Exercise brief => When the word "BUFS" shows up in a line of the records below, copy that line.

== Exercise materials ==

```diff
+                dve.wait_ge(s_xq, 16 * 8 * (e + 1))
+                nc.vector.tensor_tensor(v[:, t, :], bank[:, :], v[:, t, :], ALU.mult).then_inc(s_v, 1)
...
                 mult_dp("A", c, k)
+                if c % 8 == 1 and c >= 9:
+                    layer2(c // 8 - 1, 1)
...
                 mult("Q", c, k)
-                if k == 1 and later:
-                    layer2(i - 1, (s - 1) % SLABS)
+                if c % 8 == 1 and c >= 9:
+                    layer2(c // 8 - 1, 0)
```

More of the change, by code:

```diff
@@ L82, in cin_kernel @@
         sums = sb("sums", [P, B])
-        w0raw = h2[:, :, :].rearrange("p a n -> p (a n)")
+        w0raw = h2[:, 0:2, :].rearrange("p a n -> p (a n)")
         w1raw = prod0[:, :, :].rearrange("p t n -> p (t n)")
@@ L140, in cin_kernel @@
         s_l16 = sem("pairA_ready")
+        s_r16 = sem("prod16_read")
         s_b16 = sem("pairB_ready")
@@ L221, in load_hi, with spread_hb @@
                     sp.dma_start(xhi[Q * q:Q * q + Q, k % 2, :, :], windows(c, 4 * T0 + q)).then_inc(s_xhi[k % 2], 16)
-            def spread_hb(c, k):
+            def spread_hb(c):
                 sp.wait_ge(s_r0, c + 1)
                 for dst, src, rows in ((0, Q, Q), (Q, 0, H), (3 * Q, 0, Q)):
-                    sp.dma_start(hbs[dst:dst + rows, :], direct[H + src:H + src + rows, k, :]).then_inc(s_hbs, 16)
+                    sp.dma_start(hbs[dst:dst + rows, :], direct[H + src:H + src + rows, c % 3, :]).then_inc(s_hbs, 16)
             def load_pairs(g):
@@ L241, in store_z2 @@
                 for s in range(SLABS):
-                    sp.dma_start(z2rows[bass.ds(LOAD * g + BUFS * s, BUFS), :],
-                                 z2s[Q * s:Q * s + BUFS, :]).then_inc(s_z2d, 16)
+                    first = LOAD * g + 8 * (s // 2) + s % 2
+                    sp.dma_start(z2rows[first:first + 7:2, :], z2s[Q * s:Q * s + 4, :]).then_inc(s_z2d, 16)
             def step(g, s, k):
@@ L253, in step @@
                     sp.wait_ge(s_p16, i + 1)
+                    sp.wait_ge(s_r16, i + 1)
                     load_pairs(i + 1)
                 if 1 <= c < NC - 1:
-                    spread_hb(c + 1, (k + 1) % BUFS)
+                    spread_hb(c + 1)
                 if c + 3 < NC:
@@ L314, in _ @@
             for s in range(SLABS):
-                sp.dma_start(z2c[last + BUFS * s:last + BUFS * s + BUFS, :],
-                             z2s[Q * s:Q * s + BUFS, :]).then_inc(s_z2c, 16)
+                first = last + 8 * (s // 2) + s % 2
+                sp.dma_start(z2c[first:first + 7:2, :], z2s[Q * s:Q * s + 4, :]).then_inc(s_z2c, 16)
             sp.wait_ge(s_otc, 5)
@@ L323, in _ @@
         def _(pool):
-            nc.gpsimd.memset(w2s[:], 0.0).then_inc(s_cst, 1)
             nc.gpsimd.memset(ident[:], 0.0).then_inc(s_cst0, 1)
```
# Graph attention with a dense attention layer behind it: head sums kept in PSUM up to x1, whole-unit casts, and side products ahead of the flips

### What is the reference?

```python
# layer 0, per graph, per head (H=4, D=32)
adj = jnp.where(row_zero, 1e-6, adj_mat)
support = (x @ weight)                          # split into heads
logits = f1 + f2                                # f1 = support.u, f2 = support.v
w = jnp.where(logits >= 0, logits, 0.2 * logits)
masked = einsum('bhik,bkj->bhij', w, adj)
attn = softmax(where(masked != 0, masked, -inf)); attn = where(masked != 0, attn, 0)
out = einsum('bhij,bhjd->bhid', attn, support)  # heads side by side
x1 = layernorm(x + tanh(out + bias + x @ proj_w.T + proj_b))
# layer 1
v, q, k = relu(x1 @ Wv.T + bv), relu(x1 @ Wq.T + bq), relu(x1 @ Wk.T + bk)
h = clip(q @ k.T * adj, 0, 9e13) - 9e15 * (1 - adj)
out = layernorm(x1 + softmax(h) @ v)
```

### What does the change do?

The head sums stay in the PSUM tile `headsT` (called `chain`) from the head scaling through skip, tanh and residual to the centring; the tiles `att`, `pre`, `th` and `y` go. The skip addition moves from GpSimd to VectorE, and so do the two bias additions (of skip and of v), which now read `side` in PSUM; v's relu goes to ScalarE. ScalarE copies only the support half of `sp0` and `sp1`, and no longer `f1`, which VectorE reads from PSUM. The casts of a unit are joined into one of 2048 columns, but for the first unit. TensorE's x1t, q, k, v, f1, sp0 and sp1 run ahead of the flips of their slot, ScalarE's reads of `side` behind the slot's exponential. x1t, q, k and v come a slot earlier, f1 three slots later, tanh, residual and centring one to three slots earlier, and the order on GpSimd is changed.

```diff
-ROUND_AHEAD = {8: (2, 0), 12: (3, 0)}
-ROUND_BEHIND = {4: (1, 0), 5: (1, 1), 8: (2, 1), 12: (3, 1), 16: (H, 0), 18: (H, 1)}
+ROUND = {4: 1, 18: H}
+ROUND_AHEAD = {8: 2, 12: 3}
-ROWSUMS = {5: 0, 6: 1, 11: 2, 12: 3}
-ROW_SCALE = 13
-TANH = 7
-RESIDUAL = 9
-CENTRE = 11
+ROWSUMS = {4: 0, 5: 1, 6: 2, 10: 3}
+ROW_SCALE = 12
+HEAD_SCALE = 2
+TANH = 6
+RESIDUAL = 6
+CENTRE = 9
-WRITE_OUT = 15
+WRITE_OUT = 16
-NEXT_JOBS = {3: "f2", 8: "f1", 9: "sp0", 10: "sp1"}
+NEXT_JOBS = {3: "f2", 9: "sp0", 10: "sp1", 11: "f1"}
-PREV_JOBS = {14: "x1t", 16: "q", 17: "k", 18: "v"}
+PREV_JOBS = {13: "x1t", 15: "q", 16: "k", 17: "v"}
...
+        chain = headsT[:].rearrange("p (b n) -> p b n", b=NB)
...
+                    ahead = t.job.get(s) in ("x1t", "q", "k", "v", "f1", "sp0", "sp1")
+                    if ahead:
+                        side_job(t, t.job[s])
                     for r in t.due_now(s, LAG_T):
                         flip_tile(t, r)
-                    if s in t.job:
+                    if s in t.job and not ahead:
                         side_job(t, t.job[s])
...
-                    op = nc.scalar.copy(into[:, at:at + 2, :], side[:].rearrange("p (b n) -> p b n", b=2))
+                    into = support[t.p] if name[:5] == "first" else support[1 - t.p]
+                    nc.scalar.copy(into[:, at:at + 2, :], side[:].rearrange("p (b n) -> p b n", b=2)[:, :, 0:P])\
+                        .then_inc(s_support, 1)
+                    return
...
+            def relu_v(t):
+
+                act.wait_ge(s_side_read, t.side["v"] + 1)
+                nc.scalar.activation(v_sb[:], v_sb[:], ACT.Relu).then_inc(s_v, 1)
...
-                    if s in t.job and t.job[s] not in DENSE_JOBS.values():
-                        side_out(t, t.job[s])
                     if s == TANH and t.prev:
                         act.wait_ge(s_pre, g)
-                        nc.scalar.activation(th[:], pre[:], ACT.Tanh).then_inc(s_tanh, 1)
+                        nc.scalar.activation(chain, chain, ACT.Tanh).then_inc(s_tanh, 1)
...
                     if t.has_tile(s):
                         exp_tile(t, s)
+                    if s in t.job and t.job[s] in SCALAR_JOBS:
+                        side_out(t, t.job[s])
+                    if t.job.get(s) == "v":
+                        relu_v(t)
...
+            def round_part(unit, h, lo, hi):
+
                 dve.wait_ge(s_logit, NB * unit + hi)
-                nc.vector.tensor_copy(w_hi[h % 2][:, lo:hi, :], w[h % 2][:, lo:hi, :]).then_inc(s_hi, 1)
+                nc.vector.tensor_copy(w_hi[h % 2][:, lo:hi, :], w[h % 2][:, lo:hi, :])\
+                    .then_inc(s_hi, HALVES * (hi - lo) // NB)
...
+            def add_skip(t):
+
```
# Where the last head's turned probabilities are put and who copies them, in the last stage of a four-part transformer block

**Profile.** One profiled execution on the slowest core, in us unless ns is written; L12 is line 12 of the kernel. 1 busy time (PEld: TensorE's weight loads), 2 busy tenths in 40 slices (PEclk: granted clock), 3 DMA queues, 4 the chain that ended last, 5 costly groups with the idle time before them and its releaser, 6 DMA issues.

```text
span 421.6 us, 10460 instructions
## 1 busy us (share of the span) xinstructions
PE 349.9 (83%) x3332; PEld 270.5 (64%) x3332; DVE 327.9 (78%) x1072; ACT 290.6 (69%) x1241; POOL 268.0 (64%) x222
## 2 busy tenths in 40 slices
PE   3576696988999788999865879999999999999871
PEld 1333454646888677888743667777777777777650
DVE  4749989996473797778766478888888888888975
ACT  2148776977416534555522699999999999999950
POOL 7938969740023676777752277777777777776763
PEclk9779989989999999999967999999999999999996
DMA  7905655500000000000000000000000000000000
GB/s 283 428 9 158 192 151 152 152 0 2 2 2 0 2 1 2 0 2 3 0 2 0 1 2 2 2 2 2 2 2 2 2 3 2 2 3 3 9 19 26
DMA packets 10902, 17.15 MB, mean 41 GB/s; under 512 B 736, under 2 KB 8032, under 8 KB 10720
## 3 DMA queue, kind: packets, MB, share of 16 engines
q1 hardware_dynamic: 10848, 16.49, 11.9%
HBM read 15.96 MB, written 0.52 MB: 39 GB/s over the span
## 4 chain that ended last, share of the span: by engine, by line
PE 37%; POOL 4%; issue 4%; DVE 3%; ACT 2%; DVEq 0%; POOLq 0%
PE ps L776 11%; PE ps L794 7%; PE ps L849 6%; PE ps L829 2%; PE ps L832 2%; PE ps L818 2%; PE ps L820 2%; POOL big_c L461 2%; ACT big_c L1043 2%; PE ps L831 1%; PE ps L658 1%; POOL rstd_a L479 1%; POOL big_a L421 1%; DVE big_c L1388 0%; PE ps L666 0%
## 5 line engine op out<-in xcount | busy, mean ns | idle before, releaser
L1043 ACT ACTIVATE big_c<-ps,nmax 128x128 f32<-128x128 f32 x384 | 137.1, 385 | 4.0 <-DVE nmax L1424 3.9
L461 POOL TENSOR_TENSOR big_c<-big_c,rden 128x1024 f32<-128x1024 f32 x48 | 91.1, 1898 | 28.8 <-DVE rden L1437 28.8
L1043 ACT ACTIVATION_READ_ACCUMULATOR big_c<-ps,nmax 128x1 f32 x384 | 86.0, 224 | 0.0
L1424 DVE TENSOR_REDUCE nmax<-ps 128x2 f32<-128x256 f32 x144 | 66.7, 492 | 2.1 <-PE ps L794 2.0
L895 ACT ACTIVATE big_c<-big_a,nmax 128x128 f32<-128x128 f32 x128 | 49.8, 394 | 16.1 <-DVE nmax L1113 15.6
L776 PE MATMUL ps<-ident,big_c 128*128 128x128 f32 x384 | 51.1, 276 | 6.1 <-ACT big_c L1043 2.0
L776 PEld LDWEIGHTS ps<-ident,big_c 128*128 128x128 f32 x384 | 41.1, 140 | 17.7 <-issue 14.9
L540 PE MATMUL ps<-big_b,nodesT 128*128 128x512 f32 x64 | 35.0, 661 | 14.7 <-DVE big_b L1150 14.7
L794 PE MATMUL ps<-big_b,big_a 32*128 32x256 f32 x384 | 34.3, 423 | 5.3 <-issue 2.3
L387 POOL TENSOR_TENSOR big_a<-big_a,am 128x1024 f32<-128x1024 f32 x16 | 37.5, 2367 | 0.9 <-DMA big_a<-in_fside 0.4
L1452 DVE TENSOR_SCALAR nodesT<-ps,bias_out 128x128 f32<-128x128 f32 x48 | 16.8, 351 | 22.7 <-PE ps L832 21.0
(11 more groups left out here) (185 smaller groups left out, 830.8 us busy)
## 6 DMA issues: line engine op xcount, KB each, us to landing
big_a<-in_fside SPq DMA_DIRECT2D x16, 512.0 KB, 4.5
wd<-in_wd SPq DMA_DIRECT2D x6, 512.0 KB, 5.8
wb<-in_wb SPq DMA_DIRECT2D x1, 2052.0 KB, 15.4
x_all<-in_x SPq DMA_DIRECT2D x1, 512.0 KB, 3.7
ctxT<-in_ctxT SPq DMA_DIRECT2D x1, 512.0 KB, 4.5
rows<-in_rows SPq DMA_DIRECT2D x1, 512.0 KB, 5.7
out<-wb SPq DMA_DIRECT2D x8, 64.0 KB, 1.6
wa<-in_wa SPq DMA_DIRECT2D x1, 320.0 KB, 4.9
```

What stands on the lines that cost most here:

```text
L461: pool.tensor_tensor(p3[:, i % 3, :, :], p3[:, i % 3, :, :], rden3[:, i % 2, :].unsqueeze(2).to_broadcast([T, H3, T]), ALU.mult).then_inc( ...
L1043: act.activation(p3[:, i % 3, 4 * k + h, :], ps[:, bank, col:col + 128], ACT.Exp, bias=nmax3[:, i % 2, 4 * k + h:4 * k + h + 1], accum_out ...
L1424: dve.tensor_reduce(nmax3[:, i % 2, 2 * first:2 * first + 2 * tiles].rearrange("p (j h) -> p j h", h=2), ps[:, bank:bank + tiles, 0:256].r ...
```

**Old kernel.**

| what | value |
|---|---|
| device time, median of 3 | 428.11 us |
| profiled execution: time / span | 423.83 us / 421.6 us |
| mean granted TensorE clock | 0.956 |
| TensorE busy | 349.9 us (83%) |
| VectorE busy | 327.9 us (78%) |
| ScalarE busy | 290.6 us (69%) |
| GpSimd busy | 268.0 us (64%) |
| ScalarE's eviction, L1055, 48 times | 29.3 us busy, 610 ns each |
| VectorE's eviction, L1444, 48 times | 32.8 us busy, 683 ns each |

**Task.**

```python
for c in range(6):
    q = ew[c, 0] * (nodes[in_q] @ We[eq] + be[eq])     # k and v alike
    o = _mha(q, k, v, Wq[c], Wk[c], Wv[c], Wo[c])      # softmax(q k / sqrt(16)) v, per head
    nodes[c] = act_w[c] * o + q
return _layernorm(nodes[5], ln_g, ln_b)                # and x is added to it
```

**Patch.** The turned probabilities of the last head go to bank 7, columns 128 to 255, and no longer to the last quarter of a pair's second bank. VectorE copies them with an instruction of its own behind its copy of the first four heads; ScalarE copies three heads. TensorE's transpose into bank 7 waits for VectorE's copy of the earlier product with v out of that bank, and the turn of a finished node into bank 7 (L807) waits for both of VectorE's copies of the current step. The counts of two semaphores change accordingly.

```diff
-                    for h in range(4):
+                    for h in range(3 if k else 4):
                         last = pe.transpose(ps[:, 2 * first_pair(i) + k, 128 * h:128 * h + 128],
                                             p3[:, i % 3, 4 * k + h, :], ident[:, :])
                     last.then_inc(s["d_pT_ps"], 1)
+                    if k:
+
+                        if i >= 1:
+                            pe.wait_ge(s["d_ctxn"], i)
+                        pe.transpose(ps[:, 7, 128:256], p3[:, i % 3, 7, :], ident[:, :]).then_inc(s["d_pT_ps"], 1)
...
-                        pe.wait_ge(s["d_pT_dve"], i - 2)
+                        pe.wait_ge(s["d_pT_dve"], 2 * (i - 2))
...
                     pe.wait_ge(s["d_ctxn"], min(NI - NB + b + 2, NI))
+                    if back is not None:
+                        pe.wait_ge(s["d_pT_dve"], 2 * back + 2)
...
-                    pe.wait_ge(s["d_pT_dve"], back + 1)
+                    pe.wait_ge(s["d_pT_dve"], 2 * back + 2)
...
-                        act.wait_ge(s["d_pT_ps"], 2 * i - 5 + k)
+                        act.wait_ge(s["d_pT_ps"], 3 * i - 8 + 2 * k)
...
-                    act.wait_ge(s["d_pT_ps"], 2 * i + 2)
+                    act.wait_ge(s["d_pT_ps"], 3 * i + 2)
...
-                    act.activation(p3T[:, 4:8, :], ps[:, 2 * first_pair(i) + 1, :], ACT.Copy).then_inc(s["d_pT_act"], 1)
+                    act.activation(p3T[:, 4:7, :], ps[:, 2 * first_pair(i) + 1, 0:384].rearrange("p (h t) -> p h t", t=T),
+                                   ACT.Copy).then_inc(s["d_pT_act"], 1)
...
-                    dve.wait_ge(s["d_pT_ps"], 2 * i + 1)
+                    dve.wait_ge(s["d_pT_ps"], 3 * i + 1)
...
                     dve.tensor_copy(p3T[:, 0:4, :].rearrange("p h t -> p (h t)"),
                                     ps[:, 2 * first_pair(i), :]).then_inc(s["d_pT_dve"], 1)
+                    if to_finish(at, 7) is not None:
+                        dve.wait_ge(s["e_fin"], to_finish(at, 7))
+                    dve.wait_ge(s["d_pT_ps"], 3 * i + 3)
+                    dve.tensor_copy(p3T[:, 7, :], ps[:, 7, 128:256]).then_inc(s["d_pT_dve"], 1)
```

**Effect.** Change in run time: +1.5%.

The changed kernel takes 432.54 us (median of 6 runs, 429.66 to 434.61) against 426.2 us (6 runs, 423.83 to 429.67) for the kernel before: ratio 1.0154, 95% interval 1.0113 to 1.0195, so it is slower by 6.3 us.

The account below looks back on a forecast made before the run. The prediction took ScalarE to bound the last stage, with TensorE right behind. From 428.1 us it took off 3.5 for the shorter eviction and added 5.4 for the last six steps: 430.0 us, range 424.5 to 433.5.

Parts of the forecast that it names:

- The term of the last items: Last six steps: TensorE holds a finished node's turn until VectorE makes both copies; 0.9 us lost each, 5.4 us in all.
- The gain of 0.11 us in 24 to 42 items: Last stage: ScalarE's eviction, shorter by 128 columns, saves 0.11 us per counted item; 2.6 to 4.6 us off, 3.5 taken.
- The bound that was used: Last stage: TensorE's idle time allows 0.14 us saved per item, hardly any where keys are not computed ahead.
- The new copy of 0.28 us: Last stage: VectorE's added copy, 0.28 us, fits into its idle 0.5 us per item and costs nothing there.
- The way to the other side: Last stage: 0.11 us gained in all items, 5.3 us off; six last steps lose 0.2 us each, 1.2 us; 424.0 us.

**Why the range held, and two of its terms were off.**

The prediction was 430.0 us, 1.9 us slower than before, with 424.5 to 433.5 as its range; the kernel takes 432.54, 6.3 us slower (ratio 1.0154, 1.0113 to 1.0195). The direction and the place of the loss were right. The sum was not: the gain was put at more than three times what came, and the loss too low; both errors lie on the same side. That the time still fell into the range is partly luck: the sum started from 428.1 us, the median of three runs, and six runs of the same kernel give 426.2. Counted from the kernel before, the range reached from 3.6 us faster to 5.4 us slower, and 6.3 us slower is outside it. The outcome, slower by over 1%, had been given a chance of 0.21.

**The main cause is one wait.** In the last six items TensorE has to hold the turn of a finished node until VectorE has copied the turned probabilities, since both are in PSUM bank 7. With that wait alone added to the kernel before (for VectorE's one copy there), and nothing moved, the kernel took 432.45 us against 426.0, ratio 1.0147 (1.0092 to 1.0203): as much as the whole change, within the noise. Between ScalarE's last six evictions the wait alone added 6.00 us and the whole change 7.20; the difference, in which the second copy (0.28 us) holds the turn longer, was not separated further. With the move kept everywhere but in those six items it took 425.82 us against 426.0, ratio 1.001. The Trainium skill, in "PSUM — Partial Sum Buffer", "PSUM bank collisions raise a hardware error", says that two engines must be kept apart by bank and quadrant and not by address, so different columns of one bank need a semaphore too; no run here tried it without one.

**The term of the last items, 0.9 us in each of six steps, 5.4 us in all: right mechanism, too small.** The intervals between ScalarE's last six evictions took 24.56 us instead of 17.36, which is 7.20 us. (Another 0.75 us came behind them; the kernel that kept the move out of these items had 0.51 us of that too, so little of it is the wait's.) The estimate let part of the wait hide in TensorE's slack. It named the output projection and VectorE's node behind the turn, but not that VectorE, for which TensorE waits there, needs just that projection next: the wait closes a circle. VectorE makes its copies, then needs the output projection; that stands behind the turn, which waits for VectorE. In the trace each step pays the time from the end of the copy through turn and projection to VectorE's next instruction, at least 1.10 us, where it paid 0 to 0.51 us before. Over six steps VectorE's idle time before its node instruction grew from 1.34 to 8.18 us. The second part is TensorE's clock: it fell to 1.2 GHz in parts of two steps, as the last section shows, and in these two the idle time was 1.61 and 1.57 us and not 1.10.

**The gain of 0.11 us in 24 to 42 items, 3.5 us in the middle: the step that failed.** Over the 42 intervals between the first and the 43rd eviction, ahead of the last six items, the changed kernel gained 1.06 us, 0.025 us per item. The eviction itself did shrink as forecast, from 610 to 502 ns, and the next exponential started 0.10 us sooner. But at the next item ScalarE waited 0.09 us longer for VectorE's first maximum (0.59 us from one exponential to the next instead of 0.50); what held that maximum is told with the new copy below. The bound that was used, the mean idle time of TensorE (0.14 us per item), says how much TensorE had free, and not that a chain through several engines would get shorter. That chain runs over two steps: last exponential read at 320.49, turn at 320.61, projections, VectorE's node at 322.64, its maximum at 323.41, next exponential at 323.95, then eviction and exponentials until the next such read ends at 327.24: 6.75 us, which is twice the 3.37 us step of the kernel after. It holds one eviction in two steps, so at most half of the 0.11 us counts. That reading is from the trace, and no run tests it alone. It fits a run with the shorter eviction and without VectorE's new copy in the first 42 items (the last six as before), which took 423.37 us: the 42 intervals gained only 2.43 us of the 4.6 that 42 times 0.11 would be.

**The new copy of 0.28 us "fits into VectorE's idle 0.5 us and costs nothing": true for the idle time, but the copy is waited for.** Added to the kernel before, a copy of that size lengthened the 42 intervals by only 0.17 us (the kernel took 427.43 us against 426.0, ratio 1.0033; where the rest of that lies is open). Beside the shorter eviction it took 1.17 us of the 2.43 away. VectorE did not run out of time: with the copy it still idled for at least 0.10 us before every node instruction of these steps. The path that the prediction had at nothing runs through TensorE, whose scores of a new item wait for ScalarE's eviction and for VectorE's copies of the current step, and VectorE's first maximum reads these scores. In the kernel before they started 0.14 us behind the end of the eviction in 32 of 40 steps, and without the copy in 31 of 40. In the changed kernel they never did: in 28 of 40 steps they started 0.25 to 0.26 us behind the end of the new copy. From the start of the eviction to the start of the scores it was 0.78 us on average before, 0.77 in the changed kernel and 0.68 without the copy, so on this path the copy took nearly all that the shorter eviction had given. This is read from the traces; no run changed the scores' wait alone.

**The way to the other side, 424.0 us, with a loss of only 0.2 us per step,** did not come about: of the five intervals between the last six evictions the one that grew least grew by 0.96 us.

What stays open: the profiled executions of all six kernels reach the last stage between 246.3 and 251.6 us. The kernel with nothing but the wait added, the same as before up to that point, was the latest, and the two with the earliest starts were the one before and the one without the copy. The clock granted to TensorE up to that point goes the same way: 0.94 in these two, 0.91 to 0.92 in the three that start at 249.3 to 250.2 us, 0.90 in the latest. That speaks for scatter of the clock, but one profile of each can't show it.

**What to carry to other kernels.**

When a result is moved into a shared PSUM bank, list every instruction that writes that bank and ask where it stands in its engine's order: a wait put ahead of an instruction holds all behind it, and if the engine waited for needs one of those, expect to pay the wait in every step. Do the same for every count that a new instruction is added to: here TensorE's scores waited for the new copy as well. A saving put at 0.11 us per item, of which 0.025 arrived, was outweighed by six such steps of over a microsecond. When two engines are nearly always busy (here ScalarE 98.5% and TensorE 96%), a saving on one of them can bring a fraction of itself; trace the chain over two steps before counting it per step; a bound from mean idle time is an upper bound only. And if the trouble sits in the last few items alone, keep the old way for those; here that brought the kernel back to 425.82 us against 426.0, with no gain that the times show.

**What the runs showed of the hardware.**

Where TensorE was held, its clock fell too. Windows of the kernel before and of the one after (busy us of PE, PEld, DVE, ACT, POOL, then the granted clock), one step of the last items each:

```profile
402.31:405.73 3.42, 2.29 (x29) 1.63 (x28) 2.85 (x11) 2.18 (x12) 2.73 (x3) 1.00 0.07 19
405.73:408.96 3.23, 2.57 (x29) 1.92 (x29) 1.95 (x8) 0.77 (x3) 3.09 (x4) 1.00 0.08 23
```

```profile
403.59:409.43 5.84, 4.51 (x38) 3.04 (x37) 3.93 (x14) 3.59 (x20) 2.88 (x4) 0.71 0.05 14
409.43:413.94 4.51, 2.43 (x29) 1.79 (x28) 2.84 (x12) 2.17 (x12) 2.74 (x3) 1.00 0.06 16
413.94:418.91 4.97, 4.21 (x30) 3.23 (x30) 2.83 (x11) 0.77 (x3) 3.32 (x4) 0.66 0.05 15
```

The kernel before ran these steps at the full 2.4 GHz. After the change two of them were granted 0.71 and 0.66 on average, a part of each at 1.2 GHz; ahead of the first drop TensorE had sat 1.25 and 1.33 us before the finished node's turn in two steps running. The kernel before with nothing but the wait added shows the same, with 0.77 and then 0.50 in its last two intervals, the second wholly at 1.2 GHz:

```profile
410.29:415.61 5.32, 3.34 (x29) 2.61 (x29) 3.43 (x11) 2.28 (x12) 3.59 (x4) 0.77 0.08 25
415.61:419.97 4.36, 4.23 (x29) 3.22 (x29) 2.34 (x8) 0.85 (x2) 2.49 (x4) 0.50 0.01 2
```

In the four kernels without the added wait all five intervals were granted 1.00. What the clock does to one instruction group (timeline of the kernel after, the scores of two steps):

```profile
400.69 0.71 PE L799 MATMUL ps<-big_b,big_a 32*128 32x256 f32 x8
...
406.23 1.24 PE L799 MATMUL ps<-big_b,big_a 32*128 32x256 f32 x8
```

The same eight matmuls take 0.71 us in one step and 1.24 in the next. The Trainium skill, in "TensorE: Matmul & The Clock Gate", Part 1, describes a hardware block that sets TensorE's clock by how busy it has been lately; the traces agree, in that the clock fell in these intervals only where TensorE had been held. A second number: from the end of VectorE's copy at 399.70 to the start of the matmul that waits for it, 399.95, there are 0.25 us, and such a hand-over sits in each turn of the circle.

===

Written answer =>
-                    sp.dma_start(z2rows[bass.ds(LOAD * g + BUFS * s, BUFS), :],
-                                 z2s[Q * s:Q * s + BUFS, :]).then_inc(s_z2d, 16)
-                    spread_hb(c + 1, (k + 1) % BUFS)
-                sp.dma_start(z2c[last + BUFS * s:last + BUFS * s + BUFS, :],
-                             z2s[Q * s:Q * s + BUFS, :]).then_inc(s_z2c, 16)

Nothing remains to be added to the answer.